Introduction to set6

2021-10-18

set6 is an object-oriented interface for constructing and manipulating mathematical sets using R6. set6 allows a variety of mathematical sets, including Sets, Tuple, Intervals and Fuzzy variants; there are also Conditional sets for creating sets out of complex logical instructions. A full set of tutorials can be found here. In this introductory vignette we briefly demonstrate how to construct a set, access its properties and traits, and some basic algebra of sets.

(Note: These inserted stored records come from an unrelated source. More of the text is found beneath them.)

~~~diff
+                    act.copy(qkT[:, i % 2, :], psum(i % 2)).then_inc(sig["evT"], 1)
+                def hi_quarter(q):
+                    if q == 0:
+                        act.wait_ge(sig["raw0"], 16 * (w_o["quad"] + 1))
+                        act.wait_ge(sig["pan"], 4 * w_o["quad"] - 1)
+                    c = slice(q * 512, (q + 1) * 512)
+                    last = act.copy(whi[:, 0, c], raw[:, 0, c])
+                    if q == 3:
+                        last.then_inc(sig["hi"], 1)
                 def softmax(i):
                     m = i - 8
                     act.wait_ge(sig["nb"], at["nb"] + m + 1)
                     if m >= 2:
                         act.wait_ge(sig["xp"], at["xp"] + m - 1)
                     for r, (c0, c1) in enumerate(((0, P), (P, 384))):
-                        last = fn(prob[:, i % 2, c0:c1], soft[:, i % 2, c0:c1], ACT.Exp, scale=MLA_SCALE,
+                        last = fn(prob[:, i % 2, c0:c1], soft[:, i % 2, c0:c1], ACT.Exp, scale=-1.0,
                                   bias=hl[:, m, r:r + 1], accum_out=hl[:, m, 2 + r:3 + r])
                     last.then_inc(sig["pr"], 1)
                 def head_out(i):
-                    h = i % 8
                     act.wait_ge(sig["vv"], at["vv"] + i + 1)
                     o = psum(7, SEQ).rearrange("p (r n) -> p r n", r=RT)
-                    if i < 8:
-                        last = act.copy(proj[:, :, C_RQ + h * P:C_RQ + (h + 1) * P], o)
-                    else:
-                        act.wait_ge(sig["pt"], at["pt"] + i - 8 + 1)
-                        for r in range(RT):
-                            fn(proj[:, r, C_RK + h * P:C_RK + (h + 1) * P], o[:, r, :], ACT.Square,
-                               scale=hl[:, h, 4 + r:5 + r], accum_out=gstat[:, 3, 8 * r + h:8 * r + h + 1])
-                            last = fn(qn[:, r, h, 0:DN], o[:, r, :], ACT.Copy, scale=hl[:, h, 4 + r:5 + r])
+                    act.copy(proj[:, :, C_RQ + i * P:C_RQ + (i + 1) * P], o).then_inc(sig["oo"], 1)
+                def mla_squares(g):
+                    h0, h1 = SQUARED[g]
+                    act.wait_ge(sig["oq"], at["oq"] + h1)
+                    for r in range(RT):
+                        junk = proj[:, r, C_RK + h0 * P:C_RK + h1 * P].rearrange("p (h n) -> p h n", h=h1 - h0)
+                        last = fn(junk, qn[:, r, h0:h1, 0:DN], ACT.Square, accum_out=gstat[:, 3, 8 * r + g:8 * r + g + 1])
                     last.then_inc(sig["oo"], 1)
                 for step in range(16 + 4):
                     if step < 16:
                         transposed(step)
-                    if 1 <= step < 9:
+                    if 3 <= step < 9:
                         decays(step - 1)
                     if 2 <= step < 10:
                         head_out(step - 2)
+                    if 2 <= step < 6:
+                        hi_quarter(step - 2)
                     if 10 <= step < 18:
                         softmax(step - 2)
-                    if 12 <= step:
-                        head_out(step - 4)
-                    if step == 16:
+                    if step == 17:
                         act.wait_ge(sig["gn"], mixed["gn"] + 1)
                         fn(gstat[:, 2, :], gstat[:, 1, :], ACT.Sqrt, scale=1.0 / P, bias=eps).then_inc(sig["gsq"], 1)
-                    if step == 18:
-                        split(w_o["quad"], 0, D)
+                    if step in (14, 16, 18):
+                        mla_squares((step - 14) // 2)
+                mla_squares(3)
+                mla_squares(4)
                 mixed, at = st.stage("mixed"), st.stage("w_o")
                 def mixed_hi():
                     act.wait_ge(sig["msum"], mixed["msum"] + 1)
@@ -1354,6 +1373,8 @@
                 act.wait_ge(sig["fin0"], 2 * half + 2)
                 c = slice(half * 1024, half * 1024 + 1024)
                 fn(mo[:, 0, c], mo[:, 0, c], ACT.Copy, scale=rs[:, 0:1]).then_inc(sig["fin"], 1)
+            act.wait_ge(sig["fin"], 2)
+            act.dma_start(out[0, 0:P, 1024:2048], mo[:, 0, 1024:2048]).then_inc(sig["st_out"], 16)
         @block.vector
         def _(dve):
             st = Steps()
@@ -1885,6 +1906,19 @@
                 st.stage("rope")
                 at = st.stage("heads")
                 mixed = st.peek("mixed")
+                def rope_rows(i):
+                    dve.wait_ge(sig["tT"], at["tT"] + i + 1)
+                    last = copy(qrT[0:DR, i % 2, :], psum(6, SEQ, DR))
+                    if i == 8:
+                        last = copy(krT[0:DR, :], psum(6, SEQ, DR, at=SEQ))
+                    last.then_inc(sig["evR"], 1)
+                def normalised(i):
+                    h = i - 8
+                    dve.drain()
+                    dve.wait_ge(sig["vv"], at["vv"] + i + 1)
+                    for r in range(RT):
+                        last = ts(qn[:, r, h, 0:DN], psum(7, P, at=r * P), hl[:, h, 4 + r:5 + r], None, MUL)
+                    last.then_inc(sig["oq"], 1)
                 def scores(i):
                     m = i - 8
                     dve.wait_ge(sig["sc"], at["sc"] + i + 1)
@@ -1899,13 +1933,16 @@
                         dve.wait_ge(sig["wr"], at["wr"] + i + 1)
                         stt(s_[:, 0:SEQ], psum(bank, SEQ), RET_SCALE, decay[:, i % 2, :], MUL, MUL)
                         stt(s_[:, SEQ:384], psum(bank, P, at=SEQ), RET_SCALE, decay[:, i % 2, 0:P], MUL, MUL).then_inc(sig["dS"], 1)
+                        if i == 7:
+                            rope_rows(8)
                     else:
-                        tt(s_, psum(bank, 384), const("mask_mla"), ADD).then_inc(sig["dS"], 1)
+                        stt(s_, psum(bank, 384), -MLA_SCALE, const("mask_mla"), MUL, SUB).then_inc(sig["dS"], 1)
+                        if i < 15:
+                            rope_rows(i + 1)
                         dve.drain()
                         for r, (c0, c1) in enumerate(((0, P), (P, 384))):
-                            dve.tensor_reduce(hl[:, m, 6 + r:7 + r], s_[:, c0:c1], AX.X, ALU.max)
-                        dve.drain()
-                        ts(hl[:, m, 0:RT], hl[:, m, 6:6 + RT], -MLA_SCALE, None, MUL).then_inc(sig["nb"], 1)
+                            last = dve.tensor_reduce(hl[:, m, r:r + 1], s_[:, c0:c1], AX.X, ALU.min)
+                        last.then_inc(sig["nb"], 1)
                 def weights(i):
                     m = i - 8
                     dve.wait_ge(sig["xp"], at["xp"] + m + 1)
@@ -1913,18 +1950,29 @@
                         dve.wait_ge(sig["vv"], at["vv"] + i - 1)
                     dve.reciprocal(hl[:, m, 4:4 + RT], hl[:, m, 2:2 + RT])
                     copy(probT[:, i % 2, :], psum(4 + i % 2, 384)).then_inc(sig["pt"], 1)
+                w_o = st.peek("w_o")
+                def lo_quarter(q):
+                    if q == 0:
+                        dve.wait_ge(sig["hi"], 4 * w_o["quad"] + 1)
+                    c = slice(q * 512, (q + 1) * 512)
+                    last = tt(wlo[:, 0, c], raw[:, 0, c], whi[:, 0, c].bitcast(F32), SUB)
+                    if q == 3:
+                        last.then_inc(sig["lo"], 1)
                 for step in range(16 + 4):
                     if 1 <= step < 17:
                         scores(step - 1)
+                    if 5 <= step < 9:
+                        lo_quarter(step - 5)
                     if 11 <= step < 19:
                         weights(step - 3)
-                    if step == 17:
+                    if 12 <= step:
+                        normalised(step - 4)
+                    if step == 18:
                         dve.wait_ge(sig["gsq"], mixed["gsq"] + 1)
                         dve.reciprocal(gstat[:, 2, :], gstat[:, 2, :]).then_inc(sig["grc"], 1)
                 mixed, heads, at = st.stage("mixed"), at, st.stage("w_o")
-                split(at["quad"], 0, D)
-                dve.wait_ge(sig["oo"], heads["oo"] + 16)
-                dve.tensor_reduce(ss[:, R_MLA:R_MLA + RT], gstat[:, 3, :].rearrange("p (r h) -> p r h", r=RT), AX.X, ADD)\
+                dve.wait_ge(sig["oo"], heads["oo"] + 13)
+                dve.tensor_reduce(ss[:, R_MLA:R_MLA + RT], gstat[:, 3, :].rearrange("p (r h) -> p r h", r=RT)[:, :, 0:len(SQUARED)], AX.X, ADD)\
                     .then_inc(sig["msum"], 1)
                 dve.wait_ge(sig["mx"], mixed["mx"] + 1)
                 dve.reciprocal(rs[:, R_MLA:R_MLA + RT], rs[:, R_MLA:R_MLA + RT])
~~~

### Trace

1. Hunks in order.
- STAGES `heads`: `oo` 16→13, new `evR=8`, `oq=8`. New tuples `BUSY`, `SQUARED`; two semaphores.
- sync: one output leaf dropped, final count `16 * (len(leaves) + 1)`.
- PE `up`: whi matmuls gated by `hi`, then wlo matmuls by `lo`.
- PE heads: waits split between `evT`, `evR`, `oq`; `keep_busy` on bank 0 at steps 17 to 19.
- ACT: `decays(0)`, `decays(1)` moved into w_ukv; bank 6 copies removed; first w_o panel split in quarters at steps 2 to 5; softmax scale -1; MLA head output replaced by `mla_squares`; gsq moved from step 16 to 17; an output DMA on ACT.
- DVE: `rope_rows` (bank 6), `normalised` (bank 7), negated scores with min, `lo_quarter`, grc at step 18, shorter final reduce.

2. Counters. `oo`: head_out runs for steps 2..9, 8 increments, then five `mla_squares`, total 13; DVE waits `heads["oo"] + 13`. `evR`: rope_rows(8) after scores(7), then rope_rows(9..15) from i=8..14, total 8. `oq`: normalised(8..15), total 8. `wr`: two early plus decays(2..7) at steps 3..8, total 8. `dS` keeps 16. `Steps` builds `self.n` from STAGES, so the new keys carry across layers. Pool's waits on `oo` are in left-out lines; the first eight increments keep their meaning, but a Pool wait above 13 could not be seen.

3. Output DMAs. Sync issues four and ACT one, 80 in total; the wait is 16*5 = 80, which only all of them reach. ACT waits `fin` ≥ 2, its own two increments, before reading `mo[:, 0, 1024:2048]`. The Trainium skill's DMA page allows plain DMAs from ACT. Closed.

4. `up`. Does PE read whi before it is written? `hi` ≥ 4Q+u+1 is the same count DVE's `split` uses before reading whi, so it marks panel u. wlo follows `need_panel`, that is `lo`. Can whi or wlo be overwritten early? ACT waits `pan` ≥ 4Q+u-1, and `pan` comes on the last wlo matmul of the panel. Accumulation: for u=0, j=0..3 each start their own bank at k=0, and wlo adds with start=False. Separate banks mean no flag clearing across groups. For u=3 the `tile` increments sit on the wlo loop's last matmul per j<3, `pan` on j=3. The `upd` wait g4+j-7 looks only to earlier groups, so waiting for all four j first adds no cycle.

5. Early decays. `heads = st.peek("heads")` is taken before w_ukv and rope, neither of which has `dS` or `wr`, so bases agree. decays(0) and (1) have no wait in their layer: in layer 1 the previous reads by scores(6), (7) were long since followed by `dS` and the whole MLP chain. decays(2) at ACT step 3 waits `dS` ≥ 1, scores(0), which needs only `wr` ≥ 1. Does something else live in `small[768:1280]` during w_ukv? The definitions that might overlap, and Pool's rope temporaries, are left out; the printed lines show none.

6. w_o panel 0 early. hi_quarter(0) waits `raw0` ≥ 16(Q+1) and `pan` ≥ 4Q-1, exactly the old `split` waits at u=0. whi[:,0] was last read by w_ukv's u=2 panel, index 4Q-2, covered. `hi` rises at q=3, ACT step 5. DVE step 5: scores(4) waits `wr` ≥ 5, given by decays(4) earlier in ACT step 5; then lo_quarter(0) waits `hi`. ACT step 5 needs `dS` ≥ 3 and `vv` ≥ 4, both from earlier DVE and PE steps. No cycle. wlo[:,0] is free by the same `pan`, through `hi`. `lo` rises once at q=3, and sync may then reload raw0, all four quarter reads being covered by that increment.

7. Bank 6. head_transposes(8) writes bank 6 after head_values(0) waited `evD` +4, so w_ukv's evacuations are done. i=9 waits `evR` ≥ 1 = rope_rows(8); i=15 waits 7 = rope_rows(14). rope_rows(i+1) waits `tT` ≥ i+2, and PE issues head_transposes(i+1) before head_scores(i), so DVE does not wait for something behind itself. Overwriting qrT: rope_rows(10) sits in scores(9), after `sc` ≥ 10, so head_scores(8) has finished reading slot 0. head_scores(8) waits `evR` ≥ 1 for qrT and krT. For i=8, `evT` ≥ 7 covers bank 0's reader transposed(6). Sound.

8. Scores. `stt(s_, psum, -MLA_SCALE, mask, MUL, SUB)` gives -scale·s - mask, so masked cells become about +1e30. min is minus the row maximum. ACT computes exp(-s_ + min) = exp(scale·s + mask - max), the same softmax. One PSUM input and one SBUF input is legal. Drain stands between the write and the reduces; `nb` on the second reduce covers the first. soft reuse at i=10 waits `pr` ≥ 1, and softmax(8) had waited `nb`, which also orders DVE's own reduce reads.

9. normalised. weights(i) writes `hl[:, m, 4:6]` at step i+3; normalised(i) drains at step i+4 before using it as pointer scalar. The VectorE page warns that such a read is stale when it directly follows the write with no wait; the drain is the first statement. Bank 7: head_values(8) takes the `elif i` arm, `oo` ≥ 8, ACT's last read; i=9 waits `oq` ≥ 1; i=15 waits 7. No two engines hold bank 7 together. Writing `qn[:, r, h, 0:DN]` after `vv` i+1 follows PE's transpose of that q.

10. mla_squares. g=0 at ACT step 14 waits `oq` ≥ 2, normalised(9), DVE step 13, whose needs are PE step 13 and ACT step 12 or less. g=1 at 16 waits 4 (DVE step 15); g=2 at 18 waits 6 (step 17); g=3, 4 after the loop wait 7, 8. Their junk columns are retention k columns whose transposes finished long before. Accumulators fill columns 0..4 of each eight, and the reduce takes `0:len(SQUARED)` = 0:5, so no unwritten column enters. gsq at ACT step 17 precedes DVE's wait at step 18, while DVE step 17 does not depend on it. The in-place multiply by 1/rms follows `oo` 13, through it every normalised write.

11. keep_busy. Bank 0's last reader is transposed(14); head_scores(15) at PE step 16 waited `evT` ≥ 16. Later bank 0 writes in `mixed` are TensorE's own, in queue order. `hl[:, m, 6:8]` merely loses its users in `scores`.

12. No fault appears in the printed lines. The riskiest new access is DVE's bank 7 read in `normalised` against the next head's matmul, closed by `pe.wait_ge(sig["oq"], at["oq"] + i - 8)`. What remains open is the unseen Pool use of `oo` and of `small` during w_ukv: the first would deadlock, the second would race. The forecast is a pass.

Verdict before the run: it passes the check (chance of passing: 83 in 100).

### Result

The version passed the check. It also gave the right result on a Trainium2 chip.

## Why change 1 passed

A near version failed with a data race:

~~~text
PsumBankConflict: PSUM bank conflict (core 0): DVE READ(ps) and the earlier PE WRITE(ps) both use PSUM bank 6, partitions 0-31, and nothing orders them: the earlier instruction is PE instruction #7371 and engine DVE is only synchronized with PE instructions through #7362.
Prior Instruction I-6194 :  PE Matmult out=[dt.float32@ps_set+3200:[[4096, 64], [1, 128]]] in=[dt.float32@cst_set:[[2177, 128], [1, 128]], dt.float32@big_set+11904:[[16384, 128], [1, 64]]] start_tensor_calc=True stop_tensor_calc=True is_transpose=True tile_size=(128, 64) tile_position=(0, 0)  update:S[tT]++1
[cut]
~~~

Before we get started note that by default set6 uses unicode for printing representations of sets. Whilst this is preferred for neater printing, some machines, operating systems, or R versions may not behave as expected when printing unicode and therefore we allow the option to turn this off.

useUnicode(FALSE)

This vignette does use the unicode representations.

Constructing a Set

Classes in set6 can be split into two groups: set objects, and wrappers. When we refer to sets (lower-case ‘s’) we refer to objects inheriting from the base class Set. All sets in set6 inherit from Set, meaning that, at a very minimum, they share the same methods and fields as Set.

The simplest set of all is the empty set, we can see how even this has methods for printing and summarising, as well as a list of properties and traits.

empty = Set$new()
empty
#> ∅
summary(empty)
#> Set
#>  ∅
#> Traits:
#>  Crisp 
#> Properties:
#>  Empty
#>  Cardinality = 0  -  countably finite 
#>  Closed
empty$properties
#> $empty
#> [1] TRUE
#> 
#> $singleton
#> [1] FALSE
#> 
#> $cardinality
#> [1] 0
#> 
#> $countability
#> [1] "countably finite"
#> 
#> $closure
#> [1] "closed"
empty$traits
#> $crisp
#> [1] TRUE

Sets can contain any object in R that has a valid as.character dispatch method that ensures uniqueness in objects. This is a requirement as internally string representations are used to compare sets.

Set$new(1,2,3)
#> {1, 2, 3}
Set$new(letters[1:5])
#> {a, b,...,d, e}
Set$new(1, 2i, "a", Set$new(1))
#> {0+2i, 1, a, {1}}

The different kind of sets

Each set class has its own unique mathematical properties, we will not cover these extensively here but summarise each with a short example.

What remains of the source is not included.